Jesus, quando a noite chegou, ficou sozinho em oração. Solidão acompanhada. Muitos se recolheram também, neste tempo de pandemia, para se contatar com o Senhor com as próprias indagações. Para tanto, nossos padres facilitadores mantiveram vivo o culto pelos meios digitais. A Presença é sentida, vista e ouvida, como experiência de fé, mesmo à distância.
Não sempre a natureza facilita a vida humana. A interação sem a qual o homem e a mulher não sobrevivem também não é fácil. Outrora, a construção de um barco para vencer o mar e atravessá-lo fora a vitória da habilidade humana. Quem diria, no entanto, que chegaríamos com a tecnologia atual ao total domínio dos oceanos.
No tempo de Jesus, “a barca era agitada pelas ondas, pois o vento era contrário” (Mt 14,24). A experiência da adversidade não parecia ser contornável. Porém, a principal dificuldade não vinha da natureza hostil, mas do tipo de presença que Jesus estabeleceria para provocar adesão à confiança da fé. Presença causadora de pavor. Presença irreconhecível.
“Pelas três horas da manhã, Jesus veio até os discípulos, andando sobre o mar.

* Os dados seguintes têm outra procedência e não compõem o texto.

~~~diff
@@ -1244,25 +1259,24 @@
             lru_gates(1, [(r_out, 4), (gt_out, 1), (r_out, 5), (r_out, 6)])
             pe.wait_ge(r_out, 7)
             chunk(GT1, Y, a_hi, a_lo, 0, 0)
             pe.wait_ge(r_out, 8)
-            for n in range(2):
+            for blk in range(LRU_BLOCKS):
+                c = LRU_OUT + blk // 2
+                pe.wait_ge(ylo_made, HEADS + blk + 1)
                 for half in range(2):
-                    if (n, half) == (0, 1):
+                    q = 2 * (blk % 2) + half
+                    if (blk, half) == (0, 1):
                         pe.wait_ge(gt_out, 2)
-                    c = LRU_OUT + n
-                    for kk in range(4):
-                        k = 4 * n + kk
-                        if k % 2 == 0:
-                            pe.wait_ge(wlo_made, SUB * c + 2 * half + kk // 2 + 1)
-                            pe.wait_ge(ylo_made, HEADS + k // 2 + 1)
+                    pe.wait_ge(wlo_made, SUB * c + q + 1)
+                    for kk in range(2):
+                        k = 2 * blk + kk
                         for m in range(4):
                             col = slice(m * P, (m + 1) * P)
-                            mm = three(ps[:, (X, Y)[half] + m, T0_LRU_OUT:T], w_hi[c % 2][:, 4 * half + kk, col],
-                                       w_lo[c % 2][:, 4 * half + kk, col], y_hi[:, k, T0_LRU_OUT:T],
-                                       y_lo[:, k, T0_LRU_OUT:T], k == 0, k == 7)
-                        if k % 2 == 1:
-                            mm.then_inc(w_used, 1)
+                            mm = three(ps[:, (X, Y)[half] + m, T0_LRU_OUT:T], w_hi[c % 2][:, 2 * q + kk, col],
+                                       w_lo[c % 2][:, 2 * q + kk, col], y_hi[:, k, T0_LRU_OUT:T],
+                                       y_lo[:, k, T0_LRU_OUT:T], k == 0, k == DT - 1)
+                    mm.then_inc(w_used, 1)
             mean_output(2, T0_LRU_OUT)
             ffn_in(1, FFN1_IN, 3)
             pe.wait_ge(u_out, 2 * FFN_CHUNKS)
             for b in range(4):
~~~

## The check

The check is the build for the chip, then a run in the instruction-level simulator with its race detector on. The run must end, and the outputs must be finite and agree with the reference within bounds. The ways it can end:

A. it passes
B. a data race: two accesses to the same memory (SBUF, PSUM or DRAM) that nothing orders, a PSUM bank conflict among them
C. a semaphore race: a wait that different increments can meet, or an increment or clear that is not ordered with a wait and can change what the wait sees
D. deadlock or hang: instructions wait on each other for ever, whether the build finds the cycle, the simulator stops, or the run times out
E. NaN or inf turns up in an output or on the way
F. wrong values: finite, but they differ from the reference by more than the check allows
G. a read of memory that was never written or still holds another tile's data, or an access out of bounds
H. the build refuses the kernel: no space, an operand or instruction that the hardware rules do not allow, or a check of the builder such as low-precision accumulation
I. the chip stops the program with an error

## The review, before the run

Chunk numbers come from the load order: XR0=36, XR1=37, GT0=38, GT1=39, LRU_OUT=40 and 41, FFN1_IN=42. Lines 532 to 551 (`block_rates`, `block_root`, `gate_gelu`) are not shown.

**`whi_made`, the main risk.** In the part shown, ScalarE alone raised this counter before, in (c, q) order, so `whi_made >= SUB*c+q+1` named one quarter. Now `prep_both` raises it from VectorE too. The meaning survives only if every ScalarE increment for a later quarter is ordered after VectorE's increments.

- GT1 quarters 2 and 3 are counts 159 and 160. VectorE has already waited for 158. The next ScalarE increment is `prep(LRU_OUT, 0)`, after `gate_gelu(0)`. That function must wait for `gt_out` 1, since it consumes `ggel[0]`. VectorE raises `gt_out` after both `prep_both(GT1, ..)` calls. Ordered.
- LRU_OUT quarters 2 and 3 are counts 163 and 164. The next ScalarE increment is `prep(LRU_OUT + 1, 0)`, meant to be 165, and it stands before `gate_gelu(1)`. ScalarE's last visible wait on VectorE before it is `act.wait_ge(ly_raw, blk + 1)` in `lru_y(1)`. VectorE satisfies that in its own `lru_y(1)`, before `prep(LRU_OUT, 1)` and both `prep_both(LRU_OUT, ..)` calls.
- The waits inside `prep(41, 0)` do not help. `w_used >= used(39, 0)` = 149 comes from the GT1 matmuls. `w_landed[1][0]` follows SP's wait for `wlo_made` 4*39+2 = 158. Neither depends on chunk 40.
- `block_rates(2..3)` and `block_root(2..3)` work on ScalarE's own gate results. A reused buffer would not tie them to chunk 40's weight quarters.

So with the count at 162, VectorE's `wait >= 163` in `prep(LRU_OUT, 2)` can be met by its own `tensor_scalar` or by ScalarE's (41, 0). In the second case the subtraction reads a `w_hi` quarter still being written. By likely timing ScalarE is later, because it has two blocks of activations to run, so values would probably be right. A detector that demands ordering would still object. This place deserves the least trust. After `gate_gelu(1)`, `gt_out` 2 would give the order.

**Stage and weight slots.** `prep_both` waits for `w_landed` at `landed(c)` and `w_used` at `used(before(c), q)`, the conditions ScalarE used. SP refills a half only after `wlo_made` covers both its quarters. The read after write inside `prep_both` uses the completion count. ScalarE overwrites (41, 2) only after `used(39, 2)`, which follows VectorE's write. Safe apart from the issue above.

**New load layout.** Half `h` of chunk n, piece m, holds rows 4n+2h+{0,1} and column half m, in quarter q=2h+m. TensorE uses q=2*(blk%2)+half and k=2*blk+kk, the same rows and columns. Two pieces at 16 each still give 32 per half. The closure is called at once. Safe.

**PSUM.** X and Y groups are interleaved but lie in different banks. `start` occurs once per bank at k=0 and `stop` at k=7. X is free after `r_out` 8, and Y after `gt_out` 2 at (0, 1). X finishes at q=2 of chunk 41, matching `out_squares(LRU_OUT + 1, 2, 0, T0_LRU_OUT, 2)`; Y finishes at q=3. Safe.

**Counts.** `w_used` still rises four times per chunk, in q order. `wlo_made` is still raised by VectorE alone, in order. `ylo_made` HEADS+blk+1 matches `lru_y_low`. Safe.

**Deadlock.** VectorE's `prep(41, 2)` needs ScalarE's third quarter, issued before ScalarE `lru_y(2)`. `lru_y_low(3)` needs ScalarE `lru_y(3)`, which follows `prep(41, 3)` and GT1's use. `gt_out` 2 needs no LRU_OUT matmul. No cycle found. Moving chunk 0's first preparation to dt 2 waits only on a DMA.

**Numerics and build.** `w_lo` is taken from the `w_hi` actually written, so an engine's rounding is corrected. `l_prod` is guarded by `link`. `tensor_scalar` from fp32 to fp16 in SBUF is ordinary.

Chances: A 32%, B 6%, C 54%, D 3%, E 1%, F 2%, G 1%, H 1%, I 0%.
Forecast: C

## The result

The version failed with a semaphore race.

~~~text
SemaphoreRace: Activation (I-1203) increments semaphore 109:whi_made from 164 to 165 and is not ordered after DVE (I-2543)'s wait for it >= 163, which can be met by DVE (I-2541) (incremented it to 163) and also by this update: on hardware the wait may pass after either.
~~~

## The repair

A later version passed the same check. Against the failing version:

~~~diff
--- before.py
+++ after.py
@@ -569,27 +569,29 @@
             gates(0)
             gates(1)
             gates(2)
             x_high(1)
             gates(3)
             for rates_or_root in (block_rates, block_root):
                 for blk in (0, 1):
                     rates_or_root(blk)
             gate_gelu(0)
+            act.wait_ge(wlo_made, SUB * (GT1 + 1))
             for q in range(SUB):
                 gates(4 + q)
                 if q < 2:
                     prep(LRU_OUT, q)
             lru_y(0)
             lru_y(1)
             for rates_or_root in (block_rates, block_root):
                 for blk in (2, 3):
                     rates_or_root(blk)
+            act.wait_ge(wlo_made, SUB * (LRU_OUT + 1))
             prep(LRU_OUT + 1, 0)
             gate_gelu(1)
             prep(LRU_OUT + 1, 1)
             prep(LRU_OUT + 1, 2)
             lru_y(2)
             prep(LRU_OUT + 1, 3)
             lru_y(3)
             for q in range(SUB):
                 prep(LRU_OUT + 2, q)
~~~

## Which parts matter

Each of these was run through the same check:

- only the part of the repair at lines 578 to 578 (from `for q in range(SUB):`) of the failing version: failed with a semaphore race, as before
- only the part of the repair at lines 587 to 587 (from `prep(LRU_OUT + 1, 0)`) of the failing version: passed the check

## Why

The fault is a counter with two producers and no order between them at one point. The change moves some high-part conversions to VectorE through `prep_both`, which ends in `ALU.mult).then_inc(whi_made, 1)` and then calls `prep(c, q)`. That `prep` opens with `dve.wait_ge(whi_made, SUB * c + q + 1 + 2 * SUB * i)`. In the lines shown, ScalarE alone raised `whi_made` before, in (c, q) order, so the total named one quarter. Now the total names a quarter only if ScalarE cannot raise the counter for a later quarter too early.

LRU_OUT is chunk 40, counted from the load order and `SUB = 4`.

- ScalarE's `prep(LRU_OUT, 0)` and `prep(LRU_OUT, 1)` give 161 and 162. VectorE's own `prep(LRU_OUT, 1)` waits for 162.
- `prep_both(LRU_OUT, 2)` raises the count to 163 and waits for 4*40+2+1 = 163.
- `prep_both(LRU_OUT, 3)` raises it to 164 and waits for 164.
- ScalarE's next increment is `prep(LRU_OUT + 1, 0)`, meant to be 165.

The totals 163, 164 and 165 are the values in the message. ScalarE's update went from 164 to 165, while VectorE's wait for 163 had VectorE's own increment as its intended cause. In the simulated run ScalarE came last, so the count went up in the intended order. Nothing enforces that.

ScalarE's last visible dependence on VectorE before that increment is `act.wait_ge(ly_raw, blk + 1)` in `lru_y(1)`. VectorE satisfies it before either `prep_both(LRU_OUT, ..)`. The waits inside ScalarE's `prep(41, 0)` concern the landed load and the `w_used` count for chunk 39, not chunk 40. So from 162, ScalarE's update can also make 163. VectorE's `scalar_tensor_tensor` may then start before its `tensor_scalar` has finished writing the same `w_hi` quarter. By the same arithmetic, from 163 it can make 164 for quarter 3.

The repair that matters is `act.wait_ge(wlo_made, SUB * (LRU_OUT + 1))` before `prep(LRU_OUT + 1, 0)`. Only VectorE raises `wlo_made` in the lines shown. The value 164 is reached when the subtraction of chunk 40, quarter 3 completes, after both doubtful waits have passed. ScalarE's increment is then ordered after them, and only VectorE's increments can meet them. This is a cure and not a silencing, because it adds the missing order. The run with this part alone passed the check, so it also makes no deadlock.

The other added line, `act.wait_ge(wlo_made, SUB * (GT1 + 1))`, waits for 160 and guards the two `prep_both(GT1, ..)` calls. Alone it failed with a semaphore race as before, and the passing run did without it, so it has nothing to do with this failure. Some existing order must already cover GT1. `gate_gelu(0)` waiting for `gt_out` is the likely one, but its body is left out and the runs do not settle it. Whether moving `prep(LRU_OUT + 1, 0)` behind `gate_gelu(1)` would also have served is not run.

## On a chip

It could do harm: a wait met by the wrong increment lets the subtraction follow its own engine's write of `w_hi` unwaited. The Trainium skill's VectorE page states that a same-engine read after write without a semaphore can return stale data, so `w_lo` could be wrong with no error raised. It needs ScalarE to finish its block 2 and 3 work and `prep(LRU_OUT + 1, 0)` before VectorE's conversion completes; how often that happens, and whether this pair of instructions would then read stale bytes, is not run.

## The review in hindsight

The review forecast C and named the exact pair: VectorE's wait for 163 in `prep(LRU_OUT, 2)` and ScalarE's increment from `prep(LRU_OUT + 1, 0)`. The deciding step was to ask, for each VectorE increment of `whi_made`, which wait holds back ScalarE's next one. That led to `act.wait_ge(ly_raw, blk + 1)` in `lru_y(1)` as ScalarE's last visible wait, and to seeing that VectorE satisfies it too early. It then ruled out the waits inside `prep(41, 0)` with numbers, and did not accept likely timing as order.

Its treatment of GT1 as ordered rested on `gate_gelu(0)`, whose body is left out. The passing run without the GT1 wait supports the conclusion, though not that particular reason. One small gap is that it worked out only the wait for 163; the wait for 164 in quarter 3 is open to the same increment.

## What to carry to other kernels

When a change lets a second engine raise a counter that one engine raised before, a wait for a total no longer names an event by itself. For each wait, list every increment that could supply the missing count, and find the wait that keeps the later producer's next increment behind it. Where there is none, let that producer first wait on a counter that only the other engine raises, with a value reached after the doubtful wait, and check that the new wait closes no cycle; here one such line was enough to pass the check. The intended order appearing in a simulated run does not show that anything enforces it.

Quando os discípulos o avistaram, andando sobre o mar, ficaram apavorados, e disseram: É um fantasma. E gritaram de medo. Jesus, porém, logo lhes disse: Coragem! Sou eu. Não tenhais medo!” (vv.25-27). Somente na transparência da presença e na palavra encorajadora, o medo se vai.
A vantagem de Pedro é sua ousadia. Ele também se faz presença diante do acontecimento pela súplica. Atinge o núcleo da prece, conversa e diálogo e ousadia: “Senhor, se és tu, manda-me ir ao encontro, caminhando sobre a água” (v.28). A resposta é imediata: Vem! (v.29). Foi…andou sobre as águas…venceu. Entretanto, não venceu a si mesmo e, em um átimo, teve medo. Diríamos: “amarelou”. De imediato, começou a afundar (v.30). O medo de aderir sem resistência, apesar do vento, à ventura da fé confiante seria o grande enredo no qual Pedro, só Ele com Jesus, é protagonista até o martírio. Algo parecido acontece conosco. Ou não.
Ao afundar, Pedro grita: Senhor, salva-me! (v.30). Jesus estendeu a mão e segurou Pedro, por inteiro: dois gestos, única atitude. Pedro é segurado. Segue a questão: “ Homem fraco na fé, por que duvidaste?” (v.31) Pedro duvidara que poderia caminhar sobre as águas apesar do vento. Porém, não duvidou que Jesus poderia salva-lo. Um dia não duvidaria do seu perdão.
Neste tempo de conturbação devido à pandemia, há de tudo, inclusive, negacionistas e irresponsáveis. Interessa apenas destacar lideranças políticas responsáveis para salvar vidas e sanear ambientes. Cientistas, pesquisadores, médicos, enfermeiros, funcionários da rede hospitalar, gente que ama e cuida de gente. Artistas que divertem e fazem a vida ficar mais leve. Jornalistas que não escondem a crueza dos fatos. Coveiros que enterram a morte.
A pandemia demonstrou a importância do SUS, a necessidade de políticas públicas, do valor do hospital e da universidade, a importância social do Estado. Mostrou o que já sabíamos: como somos desiguais! Apresenta nova patologia: a dos radicalismos, vorazes e irracionais. Desvendou os gabinetes do ódio. Diante disto, meditemos o caminhar de Jesus e Pedro no mar de nossas turbulências. Somos capazes de sentir a mesma Presença encorajadora?